**REQUIRED ACTION:**
With the line containing "passing: 84 in 100." as the start and the line containing "The deciding rule" as the end, transcribe that span of the entries below exactly, including both.

**DATA:**
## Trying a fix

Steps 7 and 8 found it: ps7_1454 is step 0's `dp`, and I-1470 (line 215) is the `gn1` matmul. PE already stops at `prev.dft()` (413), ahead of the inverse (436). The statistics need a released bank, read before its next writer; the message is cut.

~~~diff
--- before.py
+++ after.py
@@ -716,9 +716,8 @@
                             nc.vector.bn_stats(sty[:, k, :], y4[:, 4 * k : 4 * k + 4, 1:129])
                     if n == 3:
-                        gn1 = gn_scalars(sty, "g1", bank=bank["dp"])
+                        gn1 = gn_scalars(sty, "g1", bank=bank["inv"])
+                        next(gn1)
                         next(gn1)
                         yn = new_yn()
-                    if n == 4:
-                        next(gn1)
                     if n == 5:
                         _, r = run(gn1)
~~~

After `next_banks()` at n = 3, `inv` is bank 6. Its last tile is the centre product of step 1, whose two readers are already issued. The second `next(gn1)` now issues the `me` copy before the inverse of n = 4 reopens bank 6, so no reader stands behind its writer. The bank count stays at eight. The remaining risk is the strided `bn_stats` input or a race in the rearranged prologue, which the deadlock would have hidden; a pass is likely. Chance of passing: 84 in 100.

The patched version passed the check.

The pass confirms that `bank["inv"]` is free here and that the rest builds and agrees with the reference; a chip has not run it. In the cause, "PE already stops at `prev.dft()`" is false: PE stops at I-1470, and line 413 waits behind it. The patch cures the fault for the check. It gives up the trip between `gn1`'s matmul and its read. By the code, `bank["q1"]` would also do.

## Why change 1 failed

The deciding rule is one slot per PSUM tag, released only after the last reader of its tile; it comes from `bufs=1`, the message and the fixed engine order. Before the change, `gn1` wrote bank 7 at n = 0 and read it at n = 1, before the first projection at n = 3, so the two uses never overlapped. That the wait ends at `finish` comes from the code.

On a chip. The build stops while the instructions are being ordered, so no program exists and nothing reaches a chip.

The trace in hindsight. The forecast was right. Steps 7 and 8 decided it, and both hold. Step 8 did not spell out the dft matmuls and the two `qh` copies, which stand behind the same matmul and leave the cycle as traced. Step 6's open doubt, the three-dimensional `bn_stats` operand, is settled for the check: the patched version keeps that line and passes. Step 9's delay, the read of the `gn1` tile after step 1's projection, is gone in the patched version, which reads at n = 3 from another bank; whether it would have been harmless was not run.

**EXPECTED ANSWER:**
After `next_banks()` at n = 3, `inv` is bank 6. Its last tile is the centre product of step 1, whose two readers are already issued. The second `next(gn1)` now issues the `me` copy before the inverse of n = 4 reopens bank 6, so no reader stands behind its writer. The bank count stays at eight. The remaining risk is the strided `bn_stats` input or a race in the rearranged prologue, which the deadlock would have hidden; a pass is likely. Chance of passing: 84 in 100.

The patched version passed the check.

The pass confirms that `bank["inv"]` is free here and that the rest builds and agrees with the reference; a chip has not run it. In the cause, "PE already stops at `prev.dft()`" is false: PE stops at I-1470, and line 413 waits behind it. The patch cures the fault for the check. It gives up the trip between `gn1`'s matmul and its read. By the code, `bank["q1"]` would also do.

## Why change 1 failed

The deciding rule is one slot per PSUM tag, released only after the last reader of its tile; it comes from `bufs=1`, the message and the fixed engine order. Before the change, `gn1` wrote bank 7 at n = 0 and read it at n = 1, before the first projection at n = 3, so the two uses never overlapped. That the wait ends at `finish` comes from the code.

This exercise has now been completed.